La solitude de Bart De Wever: quel avenir pour la N-VA?

14/10/16 à 10:42 - Mise à jour à 13:27

Source: Knack

En 2018, Bart De Wever devra se débrouiller seul. Ses successeurs, tels que Jan Jambon ou Theo Francken, ne sont pas suffisamment prêts pour porter le poids d'élections communales de première importance. De Wever est et reste le chef, l'idéologue, le tacticien et le visage de la N-VA - et la tête de Turc préférée de tous les autres partis. Il a déjà acquis sa place dans l'histoire. Que peut-il encore obtenir ? Reconstruction d'une crise de la quarantaine politique.
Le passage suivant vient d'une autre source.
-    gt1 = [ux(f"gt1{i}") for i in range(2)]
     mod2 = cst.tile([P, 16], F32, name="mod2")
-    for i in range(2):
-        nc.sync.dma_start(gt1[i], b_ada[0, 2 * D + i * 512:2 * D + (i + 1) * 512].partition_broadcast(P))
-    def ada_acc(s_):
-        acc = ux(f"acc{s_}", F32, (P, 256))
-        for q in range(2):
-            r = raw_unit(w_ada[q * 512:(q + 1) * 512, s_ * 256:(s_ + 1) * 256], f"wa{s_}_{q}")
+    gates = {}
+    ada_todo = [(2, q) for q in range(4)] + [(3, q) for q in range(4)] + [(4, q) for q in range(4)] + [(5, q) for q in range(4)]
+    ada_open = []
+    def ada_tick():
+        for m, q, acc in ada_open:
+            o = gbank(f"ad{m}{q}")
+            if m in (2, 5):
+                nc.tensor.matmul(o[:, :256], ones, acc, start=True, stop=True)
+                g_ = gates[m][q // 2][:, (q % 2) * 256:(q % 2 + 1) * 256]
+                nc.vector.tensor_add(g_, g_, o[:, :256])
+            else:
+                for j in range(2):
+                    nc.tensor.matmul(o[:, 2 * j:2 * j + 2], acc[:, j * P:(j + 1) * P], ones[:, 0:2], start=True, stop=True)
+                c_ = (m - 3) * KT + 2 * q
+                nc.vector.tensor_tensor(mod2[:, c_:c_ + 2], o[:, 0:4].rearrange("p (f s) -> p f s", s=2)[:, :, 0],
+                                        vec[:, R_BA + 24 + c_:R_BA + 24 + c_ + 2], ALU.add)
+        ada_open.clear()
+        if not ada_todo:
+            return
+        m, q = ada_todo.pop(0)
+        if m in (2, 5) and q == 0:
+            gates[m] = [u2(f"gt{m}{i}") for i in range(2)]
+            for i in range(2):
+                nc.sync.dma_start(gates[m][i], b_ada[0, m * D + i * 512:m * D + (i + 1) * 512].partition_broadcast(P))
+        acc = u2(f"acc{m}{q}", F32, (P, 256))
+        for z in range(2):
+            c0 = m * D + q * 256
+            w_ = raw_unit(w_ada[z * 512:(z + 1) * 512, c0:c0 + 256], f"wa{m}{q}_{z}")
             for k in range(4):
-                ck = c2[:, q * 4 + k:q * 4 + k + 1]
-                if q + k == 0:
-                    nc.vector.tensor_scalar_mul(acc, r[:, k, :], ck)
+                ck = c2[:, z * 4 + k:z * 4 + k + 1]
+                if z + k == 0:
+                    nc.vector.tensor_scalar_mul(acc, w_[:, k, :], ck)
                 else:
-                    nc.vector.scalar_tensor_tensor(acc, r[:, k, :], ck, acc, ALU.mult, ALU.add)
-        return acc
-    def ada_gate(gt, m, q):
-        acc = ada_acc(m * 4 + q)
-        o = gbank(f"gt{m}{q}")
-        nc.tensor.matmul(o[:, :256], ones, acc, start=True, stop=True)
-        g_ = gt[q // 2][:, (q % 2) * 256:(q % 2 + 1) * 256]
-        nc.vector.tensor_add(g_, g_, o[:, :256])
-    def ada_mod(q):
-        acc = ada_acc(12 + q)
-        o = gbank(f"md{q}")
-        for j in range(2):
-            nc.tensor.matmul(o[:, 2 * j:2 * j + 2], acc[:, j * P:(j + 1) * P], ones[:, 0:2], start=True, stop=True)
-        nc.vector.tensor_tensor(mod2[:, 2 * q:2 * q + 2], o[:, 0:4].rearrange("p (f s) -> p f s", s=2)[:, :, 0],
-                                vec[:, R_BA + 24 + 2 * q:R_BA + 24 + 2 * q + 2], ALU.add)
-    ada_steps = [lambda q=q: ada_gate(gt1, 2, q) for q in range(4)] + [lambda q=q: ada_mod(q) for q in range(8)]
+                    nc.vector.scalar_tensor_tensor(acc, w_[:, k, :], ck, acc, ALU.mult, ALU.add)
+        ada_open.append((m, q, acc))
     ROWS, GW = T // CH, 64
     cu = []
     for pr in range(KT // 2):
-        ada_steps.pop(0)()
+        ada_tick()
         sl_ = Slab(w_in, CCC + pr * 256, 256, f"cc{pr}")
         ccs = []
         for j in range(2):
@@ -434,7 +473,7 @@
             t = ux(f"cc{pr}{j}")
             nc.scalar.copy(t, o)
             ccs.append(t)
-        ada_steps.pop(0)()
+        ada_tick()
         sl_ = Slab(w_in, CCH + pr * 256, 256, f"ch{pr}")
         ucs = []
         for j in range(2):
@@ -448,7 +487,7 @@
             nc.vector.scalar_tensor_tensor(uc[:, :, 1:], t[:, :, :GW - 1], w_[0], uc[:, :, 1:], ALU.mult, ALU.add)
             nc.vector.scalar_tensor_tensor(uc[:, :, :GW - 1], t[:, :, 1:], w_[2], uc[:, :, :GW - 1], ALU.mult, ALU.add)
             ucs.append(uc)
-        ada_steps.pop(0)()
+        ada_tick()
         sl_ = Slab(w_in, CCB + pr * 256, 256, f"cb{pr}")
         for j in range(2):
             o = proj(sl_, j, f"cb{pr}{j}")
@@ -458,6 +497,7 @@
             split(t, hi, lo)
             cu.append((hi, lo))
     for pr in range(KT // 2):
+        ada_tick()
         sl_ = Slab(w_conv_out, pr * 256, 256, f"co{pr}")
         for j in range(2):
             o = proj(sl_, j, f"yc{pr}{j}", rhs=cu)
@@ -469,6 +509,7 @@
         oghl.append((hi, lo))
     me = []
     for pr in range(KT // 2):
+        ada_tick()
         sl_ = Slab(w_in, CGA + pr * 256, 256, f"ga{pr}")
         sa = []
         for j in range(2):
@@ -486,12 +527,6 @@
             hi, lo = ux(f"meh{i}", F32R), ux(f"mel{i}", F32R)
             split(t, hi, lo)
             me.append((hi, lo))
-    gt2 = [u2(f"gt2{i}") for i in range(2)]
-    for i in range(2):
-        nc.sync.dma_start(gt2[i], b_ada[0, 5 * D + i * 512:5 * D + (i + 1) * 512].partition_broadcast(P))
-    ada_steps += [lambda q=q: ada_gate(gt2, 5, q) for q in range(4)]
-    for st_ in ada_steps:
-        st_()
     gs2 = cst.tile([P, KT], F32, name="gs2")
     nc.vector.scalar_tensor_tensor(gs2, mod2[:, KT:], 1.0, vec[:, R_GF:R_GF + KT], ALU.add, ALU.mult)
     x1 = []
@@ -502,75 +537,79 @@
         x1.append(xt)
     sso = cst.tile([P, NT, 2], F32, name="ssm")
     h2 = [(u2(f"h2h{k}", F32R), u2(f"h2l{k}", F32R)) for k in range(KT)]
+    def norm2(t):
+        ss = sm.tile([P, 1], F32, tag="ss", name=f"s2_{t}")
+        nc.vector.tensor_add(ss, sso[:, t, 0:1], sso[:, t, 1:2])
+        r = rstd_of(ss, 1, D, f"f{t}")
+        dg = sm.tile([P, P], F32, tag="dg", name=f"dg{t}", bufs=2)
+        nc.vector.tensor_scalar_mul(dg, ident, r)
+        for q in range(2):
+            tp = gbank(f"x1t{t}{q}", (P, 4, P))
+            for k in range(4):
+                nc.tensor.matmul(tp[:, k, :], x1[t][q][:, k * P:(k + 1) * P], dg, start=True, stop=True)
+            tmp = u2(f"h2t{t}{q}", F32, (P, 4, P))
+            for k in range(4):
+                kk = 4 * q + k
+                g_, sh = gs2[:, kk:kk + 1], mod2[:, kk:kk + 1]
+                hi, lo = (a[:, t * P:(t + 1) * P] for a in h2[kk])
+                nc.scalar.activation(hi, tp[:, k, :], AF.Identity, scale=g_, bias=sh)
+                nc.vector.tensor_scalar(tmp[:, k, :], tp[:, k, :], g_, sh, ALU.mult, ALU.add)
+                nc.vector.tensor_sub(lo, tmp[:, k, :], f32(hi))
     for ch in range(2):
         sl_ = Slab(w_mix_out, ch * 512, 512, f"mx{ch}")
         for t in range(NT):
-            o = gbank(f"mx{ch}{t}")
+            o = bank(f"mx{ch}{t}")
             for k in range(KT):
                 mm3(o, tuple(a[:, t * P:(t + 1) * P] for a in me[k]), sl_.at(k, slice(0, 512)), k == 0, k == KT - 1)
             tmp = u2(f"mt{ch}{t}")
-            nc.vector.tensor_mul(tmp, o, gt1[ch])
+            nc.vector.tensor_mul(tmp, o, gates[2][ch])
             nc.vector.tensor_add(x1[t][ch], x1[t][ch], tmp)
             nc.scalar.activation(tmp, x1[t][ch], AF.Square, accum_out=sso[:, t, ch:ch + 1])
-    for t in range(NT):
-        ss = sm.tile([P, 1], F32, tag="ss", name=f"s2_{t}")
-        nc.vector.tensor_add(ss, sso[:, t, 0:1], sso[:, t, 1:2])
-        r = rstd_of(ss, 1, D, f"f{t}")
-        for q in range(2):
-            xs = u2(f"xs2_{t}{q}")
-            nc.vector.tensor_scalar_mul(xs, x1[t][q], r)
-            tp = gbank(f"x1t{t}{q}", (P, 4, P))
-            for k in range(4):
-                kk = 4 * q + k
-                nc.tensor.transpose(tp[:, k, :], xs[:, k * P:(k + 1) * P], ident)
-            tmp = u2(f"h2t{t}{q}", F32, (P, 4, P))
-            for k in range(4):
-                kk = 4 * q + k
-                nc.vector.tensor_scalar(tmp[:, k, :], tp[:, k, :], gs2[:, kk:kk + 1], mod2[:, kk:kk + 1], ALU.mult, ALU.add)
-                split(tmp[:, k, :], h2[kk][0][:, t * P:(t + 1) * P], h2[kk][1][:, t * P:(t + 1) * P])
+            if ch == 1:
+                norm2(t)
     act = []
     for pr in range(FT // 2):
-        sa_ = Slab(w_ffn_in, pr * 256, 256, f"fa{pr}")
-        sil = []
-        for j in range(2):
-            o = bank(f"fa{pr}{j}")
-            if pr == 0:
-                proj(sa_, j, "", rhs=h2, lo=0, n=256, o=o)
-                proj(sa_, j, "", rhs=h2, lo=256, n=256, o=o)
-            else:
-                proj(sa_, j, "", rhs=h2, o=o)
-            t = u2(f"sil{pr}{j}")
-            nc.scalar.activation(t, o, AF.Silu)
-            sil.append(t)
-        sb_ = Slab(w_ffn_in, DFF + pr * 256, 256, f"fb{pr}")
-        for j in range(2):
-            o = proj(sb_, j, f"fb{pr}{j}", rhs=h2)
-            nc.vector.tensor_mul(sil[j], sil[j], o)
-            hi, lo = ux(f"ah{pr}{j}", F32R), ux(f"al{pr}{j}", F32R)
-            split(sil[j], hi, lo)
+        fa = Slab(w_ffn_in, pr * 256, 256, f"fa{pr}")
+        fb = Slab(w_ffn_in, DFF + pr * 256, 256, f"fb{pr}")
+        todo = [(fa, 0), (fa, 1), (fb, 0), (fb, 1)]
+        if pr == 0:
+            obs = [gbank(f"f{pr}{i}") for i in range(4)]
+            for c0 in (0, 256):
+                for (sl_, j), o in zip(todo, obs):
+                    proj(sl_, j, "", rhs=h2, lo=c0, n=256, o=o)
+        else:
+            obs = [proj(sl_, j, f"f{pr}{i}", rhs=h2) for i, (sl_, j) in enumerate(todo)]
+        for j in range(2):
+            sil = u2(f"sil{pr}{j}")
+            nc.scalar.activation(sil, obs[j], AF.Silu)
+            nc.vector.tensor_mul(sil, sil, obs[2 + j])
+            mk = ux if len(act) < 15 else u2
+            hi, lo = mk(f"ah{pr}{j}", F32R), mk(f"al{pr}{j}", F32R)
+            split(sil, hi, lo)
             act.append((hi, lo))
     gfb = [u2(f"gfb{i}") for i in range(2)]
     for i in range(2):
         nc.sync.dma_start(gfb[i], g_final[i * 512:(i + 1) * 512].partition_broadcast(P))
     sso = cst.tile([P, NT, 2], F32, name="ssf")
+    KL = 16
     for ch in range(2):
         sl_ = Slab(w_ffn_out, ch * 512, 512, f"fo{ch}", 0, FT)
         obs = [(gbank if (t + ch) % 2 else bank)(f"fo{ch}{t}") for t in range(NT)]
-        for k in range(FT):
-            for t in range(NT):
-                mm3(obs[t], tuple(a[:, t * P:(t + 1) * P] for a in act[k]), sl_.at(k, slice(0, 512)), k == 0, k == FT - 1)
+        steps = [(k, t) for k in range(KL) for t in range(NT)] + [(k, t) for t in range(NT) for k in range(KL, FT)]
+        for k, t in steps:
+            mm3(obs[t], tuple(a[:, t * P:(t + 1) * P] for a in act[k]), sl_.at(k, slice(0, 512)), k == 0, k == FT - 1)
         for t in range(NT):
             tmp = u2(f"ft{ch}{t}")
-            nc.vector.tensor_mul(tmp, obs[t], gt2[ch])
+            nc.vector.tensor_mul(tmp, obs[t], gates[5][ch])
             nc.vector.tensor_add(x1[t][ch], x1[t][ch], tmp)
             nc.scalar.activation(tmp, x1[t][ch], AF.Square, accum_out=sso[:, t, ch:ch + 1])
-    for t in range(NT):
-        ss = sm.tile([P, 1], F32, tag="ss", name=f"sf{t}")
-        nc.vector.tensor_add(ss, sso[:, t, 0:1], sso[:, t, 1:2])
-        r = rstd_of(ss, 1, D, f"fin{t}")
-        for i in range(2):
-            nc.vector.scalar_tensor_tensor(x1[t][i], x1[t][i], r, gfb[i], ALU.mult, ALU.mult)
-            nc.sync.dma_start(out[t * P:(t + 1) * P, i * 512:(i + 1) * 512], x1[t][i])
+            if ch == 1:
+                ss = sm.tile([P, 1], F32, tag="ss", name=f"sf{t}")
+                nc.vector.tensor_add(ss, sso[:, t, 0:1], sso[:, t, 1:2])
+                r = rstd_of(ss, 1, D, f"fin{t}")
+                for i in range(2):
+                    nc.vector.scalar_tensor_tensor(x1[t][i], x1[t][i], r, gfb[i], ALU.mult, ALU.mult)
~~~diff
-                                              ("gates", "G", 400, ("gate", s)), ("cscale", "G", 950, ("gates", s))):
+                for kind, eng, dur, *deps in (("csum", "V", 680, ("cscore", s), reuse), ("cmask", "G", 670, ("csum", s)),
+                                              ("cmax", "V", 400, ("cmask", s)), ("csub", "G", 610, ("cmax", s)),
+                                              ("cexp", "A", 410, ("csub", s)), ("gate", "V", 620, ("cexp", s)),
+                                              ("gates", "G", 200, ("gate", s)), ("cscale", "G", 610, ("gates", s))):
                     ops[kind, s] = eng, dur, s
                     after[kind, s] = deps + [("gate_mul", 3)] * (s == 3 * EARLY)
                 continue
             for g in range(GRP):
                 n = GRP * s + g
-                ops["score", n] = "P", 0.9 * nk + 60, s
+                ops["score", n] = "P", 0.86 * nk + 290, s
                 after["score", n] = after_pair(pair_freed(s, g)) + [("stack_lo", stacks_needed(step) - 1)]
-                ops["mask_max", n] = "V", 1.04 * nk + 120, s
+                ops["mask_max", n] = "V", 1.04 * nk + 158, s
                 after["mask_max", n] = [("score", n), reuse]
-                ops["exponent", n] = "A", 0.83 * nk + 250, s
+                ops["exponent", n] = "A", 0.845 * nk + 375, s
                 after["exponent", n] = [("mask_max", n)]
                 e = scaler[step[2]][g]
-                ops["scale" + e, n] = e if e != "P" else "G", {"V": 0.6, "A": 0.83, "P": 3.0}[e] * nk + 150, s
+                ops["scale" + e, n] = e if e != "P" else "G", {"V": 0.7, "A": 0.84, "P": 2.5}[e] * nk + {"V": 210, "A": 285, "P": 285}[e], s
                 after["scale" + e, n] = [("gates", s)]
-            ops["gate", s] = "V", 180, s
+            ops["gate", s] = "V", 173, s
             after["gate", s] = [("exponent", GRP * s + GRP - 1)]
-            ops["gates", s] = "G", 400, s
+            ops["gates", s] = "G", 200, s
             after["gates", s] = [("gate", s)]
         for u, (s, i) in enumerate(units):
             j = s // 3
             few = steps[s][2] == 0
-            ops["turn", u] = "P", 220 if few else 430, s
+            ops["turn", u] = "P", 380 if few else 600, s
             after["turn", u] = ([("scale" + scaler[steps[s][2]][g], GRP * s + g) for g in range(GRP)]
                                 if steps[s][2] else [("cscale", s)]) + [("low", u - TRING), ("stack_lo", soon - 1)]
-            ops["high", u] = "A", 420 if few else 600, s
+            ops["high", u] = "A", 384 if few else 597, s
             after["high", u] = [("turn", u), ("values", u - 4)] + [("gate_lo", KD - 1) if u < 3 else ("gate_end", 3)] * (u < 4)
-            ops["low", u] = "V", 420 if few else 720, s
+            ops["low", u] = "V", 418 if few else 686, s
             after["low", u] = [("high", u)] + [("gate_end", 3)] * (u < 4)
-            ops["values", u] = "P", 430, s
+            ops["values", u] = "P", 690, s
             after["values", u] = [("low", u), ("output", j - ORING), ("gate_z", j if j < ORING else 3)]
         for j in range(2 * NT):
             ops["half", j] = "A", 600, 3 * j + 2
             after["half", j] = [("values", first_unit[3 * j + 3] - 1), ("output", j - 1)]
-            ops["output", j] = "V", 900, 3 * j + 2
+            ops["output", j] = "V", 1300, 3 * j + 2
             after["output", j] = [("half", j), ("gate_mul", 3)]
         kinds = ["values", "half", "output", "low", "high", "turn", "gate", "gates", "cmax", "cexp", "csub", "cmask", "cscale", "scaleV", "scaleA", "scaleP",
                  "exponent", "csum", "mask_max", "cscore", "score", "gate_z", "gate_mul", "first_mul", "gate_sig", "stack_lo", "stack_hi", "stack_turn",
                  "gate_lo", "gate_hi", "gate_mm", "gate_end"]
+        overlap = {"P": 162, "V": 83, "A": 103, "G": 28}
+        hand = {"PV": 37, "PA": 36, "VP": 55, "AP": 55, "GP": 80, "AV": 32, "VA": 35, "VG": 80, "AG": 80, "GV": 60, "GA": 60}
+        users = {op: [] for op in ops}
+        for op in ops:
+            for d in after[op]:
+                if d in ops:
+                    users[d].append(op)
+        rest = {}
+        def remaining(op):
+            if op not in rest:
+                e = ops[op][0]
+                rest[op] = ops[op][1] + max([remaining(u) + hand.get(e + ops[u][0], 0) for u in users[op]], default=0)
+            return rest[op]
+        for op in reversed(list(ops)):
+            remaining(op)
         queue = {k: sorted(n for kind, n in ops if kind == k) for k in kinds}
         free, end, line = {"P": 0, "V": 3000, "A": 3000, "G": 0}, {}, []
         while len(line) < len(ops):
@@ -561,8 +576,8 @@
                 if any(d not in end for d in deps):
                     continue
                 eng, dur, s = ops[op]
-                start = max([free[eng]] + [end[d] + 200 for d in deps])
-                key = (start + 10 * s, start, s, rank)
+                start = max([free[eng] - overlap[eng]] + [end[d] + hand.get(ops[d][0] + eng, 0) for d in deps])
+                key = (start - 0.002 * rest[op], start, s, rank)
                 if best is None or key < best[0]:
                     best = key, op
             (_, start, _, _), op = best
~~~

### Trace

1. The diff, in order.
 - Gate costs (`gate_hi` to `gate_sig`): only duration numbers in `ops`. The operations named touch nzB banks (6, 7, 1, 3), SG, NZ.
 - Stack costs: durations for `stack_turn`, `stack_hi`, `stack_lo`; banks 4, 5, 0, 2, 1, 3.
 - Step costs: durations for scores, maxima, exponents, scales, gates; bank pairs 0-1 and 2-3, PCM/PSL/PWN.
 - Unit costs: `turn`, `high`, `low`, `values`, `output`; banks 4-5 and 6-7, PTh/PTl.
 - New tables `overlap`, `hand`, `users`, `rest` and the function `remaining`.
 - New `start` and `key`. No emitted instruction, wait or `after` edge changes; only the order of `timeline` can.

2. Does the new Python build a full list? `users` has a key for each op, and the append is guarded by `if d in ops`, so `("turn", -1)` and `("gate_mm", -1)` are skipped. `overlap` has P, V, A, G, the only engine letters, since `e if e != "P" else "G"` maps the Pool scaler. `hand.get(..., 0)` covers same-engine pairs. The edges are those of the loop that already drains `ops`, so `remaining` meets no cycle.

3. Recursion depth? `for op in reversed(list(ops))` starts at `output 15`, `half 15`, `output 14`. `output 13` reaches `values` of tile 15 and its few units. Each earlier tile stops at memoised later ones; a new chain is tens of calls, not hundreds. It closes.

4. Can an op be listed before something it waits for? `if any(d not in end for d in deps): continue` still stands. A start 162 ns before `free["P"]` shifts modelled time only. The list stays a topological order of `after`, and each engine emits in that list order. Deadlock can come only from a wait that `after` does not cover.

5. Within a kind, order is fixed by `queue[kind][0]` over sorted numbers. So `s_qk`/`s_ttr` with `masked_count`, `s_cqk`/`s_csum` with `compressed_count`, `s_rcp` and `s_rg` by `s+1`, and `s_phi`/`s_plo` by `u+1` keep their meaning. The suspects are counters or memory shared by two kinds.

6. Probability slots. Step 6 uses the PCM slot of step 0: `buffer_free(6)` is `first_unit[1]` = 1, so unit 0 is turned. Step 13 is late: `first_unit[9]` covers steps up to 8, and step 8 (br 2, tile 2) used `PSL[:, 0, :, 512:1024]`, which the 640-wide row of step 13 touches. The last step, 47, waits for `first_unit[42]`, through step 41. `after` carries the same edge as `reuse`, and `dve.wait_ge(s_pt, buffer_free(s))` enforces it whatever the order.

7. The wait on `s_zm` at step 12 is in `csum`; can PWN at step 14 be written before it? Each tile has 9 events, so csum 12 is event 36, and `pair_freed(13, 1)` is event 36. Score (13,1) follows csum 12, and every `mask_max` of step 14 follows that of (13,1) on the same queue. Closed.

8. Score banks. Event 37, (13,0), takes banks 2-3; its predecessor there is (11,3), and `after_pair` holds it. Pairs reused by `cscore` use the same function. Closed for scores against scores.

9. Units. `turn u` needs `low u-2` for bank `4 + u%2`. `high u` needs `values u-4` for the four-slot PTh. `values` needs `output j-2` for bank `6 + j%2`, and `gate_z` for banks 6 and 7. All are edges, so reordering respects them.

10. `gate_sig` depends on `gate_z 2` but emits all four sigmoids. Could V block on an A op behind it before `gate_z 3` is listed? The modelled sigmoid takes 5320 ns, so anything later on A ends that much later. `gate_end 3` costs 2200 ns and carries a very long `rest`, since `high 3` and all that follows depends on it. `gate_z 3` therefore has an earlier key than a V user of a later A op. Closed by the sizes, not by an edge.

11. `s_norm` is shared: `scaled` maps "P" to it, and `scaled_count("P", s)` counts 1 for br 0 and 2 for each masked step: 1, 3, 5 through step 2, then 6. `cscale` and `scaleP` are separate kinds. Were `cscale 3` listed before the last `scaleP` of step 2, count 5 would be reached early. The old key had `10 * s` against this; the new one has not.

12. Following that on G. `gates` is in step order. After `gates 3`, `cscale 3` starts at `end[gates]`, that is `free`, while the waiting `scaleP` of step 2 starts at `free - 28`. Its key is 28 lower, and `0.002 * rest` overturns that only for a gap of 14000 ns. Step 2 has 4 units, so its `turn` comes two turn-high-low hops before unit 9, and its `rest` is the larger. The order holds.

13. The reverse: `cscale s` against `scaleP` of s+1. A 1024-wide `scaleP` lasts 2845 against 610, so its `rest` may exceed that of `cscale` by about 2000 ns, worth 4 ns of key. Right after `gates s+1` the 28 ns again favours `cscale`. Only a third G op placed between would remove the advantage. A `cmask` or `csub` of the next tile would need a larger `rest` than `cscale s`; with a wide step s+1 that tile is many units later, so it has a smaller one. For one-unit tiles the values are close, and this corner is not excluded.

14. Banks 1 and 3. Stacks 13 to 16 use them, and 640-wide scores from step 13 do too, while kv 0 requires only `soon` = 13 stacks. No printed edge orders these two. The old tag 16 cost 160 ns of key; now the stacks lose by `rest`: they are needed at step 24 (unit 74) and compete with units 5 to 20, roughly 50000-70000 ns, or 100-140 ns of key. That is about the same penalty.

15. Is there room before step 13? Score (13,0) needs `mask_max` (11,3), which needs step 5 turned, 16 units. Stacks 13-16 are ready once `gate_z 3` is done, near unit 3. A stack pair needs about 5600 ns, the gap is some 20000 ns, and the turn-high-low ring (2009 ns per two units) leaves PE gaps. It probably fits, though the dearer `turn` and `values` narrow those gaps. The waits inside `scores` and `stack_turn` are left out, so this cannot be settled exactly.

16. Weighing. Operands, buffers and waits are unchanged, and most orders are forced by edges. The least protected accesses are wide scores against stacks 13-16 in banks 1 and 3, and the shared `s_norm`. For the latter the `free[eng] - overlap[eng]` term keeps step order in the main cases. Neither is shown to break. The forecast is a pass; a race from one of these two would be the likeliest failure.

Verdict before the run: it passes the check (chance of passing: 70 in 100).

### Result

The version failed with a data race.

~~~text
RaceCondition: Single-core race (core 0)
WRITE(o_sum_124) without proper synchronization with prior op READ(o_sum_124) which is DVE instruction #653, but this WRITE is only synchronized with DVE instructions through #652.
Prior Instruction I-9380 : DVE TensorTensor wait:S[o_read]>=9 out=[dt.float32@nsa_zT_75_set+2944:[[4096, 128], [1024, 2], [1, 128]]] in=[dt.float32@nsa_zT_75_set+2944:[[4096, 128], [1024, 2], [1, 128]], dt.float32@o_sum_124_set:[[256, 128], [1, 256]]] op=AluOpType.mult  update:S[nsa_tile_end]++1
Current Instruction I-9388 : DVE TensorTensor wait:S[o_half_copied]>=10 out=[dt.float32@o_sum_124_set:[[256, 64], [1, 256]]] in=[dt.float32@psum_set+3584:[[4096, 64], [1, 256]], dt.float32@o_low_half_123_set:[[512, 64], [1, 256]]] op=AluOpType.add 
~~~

L'histoire, c'est par là que tout commence chez les De Wever. C'est l'histoire flamande qui a fait d'eux ce qu'ils sont. Après la Seconde Guerre mondiale, le grand-père, Leon De Wever, est incarcéré plusieurs mois au Fort de Berchem pour avoir été administrateur de la Ligue nationale flamande (VNV) collaboratrice. L'ancien directeur d'école perd ses droits civiques et doit gagner sa vie comme démarcheur. Du coup, le père, Rik De Wever, cheminot de profession, devient aussi nationaliste flamand. Il est militant à la Volksunie, et pendant quelque temps il est même membre du Vlaamse Militanten Orde (VMO), un groupe d'action condamné (et dissous) plus tard en tant que milice privée. La famille De Wever habite un appartement modeste au-dessus du local de l'Alliance de la Jeunesse nationale-flamande (VNJ) à Berchem. Rik De Wever est un des responsables, ses enfants portent la chemise grise et la cravate orange qui distingue les membres du VNJ des autres mouvements de jeunesse. On les emmène à des fêtes de chant, aux Pèlerinages de l'Yser et à toutes sortes de manifestations. À trois ans, Bart De Wever accompagne déjà son père à une manifestation pour la scission de Bruxelles-Hal-Vilvorde.